Comment author: Ari_Rahikkala 05 February 2013 10:21:28AM 1 point [-]

I wonder if you could use defect seeding in service jobs. Your boss's boss makes a deal with you that you deliberately make certain mistakes (of a severity that your boss should notice but that would not directly bother customers), and they'll keep those mistakes from going on your record. Then you wait to see whether your boss mentions those mistakes in your performance review, to get a better picture of how good of a handle they've got on what you're doing.

Comment author: Ari_Rahikkala 28 October 2012 12:52:09PM 2 points [-]

Aw, Robin should have kept his old chart where the future of the world's economic activity was in Ii. That would be a lot easier for people to pronounce than Rovaniemi.

(the old chart I'm referring to is from Upload Economics 101 which is basically the same talk in somewhat more depth and with more of the Awkward Robin Chuckle)

Comment author: kilobug 10 September 2012 08:05:12AM 2 points [-]

I did teach Python at a computer science school (people there already had 2 years of scientific studies after "bac"), and I was amazed to see how hard it was for some of them to understand that in Python :

>>> 4+2
6
>>> "4"+"2"
'42'

So yes, I guess the key is about understanding what types are. The same kind of issues arise between using a variable and the variable name.

Now, I'm not sure how much this is teachable and when (ie, maybe it's a kind of skill you've to learn when you're young to really grasp). I started programming when I was 11, so there may be something around it, but I don't have much data on that.

Comment author: Ari_Rahikkala 16 September 2012 01:34:56PM 2 points [-]

To be fair, it's not really enough to know what types are to get this one right. You have to understand that the + operator is overloaded based on the types of its operands; that is, + actually means several different things, depending on the operand types. The experience people have of + meaning numerical addition might be interfering with their learning. Maybe if someone else's students had problems with it, they could try defining a function putTogether (a, b) and telling the students that it's a mysterious black box that does one arbitrary thing for numbers and a completely different thing for strings. Then you could leave revealing that it's actually the language's + operator that has this strange behavior for later.

Comment author: Ari_Rahikkala 19 April 2010 05:09:19AM 9 points [-]

Hello. Didn't realise I had an account here, but I think one got autogenerated from a single comment I made at OB in early 2008.

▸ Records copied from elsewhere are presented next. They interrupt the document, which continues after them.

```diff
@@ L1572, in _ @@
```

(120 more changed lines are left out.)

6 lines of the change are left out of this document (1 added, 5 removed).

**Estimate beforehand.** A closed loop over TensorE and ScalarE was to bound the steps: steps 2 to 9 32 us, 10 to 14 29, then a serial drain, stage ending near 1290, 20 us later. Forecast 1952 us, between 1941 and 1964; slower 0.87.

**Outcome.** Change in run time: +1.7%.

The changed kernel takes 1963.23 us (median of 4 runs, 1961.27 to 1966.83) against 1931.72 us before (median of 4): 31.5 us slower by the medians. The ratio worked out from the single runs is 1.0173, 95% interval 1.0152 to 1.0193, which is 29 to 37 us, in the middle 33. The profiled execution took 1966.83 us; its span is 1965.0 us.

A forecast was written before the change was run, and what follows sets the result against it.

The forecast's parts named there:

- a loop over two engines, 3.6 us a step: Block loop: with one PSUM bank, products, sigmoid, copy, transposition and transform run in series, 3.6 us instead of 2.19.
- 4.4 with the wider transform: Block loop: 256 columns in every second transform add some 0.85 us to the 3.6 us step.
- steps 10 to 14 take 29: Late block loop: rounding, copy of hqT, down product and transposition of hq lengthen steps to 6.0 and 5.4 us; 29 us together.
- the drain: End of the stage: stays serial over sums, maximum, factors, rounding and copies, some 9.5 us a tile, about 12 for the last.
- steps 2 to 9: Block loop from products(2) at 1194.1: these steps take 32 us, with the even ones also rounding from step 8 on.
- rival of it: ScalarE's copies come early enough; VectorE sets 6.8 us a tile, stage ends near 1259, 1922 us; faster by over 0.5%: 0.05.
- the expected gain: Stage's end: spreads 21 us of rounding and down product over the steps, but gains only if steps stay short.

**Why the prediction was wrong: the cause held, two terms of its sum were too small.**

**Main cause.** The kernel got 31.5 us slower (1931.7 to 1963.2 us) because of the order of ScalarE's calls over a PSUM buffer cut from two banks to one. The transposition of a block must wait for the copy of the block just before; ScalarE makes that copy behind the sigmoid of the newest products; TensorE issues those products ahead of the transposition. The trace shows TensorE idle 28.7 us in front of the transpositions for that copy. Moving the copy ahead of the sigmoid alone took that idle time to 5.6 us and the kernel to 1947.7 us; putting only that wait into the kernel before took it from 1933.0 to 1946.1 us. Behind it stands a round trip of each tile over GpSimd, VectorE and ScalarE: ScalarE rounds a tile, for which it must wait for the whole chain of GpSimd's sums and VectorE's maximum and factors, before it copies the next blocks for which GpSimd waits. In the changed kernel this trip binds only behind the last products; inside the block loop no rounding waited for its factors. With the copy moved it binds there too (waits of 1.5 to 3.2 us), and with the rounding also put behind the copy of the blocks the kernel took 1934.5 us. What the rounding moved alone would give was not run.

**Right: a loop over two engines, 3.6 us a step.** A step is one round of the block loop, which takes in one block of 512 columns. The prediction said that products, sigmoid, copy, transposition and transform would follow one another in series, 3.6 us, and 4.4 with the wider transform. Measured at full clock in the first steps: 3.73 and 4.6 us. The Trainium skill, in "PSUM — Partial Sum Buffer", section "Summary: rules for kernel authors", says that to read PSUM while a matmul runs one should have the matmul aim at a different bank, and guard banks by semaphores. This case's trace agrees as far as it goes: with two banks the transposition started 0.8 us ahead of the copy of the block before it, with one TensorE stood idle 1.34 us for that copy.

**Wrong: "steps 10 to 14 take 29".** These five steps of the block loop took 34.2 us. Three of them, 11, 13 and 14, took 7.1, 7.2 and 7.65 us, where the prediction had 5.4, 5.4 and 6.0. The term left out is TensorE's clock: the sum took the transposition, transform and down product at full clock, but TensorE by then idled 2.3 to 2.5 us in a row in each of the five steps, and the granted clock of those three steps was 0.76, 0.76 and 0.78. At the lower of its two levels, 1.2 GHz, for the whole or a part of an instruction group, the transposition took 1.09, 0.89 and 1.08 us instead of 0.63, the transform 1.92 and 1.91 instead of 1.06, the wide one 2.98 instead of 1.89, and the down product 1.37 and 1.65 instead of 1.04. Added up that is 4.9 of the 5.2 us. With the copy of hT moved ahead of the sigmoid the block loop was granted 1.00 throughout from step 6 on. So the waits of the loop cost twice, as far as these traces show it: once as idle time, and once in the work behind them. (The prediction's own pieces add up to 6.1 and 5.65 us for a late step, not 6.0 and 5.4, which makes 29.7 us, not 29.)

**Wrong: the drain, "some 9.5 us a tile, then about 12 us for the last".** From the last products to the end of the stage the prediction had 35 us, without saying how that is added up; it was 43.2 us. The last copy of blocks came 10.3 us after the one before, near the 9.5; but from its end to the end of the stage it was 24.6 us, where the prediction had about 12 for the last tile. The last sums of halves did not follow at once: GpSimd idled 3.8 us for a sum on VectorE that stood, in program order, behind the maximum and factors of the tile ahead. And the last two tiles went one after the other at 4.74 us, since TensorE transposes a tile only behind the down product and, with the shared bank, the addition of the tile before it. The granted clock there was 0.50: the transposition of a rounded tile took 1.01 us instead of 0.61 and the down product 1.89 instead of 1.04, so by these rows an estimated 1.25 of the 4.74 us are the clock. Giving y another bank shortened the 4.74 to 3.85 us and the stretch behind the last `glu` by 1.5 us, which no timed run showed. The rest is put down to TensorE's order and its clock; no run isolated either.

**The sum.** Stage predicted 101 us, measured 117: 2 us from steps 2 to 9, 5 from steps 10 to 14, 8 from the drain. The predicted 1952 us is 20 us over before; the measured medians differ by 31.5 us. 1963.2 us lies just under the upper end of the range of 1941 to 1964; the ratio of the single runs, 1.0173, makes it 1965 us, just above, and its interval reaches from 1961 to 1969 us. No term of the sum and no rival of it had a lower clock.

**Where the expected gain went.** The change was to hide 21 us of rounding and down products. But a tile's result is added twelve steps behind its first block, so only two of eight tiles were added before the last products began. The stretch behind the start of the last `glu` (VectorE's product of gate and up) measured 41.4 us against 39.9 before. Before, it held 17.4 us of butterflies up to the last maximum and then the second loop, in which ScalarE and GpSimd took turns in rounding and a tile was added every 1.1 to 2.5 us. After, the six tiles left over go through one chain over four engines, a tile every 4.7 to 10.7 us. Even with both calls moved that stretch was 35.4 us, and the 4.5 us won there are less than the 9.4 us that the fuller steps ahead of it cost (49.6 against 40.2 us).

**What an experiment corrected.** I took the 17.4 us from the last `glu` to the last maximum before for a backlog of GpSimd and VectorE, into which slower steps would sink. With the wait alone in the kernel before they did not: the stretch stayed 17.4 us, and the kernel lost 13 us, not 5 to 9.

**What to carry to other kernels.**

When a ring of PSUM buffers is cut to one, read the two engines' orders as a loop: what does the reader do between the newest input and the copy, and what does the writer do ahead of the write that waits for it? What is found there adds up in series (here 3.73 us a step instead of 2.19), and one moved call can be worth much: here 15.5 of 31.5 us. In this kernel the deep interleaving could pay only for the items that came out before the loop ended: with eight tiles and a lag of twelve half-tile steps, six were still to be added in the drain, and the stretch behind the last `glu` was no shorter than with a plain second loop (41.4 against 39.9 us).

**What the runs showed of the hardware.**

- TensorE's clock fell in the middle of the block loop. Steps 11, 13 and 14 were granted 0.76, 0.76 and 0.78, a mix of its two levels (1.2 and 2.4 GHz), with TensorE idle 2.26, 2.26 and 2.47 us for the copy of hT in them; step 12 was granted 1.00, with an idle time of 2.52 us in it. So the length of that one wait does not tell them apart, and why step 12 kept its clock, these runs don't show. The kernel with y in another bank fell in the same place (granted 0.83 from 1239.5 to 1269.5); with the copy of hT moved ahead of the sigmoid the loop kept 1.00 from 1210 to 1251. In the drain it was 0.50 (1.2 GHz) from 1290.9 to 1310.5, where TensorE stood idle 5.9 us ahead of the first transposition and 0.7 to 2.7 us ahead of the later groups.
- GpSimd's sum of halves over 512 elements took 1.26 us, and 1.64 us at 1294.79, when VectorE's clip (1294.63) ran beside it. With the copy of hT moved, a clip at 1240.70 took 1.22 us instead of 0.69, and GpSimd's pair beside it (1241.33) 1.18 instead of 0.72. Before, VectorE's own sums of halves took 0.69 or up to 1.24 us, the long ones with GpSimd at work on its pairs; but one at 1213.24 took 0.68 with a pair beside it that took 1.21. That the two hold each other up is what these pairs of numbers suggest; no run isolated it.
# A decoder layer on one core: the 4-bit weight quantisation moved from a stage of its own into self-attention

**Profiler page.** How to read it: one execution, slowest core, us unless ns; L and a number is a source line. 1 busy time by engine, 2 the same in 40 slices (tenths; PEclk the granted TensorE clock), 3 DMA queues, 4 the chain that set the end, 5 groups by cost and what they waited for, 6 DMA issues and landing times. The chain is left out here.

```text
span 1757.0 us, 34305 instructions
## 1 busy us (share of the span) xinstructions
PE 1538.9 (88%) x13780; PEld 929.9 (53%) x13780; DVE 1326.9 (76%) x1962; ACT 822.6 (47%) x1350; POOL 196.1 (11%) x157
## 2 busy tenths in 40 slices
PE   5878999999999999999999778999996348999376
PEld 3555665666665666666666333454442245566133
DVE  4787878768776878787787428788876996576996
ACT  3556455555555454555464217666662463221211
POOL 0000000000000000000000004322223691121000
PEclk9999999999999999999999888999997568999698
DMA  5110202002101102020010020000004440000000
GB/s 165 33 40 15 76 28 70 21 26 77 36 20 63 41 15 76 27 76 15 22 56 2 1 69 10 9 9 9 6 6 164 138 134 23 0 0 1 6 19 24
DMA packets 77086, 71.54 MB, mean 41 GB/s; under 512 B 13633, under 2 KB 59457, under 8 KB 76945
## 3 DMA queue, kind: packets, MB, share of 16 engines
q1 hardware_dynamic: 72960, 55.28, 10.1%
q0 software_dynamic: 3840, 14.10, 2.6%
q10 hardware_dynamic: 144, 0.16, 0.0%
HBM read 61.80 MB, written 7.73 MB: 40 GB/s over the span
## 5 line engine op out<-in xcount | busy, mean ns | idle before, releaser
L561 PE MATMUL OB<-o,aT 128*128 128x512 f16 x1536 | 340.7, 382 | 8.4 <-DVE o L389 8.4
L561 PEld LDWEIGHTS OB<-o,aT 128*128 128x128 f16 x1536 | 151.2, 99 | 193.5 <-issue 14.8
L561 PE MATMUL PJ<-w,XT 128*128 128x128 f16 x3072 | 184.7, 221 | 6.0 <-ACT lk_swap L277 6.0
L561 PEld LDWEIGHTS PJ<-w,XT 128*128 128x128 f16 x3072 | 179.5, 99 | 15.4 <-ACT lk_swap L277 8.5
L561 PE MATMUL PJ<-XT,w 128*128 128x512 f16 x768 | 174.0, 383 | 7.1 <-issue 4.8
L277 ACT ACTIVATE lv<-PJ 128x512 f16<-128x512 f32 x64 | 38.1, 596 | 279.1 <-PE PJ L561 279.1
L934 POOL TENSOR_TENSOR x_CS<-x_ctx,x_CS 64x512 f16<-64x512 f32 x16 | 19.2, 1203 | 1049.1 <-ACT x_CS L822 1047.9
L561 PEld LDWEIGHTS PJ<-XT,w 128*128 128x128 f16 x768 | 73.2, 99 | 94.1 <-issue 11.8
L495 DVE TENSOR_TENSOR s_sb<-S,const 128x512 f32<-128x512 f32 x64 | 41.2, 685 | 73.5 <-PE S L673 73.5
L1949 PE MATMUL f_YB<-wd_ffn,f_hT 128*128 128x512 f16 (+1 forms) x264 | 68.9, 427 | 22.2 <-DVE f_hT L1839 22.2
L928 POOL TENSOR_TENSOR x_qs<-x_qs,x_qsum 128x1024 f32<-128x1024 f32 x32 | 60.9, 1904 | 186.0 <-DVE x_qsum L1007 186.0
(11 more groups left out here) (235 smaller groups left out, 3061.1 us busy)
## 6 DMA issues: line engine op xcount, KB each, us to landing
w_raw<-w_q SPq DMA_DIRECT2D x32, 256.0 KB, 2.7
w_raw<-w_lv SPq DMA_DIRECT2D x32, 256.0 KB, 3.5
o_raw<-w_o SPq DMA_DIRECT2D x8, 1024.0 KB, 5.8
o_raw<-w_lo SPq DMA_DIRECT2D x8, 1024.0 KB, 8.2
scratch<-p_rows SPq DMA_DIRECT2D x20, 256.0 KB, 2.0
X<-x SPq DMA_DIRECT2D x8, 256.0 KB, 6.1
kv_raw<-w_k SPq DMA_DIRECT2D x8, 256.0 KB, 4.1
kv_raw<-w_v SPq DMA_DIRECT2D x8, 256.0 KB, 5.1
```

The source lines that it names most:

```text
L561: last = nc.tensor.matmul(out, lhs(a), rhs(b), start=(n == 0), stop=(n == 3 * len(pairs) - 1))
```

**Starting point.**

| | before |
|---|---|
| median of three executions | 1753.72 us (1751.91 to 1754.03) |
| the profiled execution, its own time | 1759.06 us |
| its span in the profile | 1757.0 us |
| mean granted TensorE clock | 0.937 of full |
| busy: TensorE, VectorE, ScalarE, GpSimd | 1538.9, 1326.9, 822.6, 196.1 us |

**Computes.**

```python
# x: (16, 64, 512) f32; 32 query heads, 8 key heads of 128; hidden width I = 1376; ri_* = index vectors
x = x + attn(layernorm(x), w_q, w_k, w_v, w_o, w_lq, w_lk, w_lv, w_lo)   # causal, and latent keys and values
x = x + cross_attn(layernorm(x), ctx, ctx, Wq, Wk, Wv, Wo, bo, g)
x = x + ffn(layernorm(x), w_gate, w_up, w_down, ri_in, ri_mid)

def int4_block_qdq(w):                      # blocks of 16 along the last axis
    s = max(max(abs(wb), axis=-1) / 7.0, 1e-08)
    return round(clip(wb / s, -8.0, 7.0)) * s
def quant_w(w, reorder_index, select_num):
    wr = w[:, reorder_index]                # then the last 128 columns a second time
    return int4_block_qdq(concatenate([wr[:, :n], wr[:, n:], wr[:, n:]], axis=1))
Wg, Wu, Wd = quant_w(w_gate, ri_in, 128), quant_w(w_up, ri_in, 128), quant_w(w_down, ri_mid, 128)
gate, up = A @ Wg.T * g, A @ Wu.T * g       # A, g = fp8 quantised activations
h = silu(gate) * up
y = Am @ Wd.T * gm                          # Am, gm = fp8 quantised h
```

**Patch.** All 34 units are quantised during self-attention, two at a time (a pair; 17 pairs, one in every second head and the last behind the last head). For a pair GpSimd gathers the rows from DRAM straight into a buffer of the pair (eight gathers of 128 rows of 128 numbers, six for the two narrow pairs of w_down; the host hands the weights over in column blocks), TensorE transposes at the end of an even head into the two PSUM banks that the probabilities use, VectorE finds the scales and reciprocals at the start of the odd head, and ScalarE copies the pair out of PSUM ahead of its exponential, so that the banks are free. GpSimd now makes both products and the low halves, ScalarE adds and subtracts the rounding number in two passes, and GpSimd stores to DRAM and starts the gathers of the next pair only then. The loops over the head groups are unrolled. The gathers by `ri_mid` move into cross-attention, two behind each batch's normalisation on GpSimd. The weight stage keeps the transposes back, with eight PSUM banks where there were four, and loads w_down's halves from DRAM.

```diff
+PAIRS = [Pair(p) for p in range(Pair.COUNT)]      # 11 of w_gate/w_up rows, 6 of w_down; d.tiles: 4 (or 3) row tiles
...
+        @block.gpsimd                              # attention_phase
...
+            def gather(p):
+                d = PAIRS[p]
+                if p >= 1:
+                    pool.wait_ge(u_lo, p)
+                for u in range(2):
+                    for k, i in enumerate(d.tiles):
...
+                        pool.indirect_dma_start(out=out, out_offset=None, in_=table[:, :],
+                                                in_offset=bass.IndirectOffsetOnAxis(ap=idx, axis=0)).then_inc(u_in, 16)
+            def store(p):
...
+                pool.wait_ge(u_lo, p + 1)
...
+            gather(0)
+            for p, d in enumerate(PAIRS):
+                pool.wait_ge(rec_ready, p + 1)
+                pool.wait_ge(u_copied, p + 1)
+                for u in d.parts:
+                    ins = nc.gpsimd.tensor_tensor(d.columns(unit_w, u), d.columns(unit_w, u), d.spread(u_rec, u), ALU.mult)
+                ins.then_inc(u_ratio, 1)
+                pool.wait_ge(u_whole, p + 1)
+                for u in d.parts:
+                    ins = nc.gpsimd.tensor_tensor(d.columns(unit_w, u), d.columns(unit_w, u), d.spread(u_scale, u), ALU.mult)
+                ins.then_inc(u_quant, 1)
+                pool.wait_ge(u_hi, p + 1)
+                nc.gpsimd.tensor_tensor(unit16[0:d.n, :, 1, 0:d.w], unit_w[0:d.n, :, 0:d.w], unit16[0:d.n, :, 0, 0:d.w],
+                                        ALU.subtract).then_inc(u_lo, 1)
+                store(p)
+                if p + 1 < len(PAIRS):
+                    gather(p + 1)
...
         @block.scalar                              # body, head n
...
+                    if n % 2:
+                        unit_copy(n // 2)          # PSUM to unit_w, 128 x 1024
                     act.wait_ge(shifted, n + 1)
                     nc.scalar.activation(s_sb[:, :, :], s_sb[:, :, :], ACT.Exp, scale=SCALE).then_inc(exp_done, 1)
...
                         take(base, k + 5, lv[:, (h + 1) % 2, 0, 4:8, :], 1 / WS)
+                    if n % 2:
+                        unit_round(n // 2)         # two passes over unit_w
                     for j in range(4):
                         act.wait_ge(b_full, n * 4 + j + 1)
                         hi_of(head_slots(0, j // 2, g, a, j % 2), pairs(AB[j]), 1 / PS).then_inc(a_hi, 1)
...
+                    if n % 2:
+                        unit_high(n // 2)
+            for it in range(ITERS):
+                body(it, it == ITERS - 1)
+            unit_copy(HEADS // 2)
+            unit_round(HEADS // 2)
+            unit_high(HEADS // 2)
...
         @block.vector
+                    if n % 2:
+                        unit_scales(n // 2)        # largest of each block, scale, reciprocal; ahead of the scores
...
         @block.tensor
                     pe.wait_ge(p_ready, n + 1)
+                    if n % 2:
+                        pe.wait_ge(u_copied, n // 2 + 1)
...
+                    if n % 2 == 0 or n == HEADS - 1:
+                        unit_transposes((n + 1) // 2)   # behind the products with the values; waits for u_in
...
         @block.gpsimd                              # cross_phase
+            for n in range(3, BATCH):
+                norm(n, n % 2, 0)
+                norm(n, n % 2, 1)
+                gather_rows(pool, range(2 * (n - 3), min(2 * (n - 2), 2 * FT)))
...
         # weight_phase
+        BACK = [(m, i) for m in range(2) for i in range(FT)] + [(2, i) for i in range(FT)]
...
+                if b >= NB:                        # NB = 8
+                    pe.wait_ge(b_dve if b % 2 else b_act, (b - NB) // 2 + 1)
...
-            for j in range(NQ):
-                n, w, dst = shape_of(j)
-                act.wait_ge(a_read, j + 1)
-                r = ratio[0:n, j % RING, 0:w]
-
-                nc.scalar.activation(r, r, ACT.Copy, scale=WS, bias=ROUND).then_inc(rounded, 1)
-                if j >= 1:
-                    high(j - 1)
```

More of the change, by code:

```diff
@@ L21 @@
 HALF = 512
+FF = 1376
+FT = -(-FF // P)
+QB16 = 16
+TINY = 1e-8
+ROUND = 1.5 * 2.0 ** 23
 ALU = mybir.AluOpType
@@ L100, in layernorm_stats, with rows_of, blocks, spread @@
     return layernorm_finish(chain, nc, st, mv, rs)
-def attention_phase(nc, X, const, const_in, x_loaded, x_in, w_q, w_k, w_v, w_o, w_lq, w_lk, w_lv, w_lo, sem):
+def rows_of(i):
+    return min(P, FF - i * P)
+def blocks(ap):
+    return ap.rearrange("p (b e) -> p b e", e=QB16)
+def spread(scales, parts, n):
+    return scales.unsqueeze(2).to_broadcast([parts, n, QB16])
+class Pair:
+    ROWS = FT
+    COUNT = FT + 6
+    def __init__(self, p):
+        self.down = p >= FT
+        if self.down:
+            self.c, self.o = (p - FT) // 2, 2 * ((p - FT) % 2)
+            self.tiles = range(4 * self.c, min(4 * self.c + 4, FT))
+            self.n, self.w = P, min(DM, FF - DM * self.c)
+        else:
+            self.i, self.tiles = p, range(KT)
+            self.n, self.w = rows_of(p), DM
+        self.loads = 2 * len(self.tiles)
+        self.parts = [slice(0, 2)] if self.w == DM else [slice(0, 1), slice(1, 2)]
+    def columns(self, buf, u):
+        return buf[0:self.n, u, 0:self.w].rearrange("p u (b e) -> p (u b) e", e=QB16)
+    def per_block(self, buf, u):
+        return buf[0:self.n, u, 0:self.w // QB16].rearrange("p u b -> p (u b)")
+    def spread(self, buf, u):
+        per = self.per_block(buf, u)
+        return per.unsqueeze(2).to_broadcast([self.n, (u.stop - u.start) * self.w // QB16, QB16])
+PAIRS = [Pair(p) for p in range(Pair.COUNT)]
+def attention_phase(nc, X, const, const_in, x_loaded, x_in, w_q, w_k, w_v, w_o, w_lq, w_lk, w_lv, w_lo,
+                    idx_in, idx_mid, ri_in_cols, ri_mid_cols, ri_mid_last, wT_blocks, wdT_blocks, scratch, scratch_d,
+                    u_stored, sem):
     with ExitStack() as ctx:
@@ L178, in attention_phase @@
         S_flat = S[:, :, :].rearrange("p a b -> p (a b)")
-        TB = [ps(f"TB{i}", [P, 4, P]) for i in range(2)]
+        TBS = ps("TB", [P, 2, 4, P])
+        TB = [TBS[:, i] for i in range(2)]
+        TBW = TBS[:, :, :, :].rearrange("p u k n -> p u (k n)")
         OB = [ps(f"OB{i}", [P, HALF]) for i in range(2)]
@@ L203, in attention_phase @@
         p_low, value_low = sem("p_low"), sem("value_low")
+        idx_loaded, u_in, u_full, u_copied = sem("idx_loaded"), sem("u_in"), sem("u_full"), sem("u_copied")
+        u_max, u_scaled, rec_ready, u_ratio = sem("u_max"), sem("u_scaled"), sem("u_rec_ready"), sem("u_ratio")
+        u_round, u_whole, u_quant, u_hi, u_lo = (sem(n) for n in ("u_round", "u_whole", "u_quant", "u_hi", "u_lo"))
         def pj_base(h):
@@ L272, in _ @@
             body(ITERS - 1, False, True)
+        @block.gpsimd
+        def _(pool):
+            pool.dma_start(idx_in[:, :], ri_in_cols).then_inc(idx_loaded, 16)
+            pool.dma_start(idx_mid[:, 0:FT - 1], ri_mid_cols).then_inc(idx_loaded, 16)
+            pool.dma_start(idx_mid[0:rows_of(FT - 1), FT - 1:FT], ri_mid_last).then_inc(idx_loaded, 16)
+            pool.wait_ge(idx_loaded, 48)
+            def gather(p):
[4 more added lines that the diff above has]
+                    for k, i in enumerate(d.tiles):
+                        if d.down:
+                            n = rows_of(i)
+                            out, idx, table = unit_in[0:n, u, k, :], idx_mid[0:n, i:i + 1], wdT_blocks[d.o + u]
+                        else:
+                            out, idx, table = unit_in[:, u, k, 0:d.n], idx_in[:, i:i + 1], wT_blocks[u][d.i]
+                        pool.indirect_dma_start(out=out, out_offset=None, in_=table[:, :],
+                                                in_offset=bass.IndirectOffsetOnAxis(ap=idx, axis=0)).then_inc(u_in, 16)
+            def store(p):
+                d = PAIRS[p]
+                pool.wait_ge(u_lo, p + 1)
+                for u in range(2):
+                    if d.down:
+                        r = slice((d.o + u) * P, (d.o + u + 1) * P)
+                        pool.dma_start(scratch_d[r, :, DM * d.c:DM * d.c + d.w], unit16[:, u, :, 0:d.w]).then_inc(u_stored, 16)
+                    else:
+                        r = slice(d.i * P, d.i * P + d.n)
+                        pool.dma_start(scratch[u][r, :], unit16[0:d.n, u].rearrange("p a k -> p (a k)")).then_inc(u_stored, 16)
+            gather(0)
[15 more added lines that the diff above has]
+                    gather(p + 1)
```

To be honest I was somewhat surprised that LW turned out to be so much of a self-help support group, and I somewhat miss the time when I could go on OB and just have my mind blown so many ways every day. The work on decision theory that's being done here still has the sort of brain-everting quality that keeps me coming back for more, though, so I happily pick the promising posts from the sidebar regularly in addition to keeping up with the front page. I guess I'm addicted to the feeling of my brain being violently rewired :-(

Comment author: Ari_Rahikkala 07 January 2008 05:18:18PM 2 points [-]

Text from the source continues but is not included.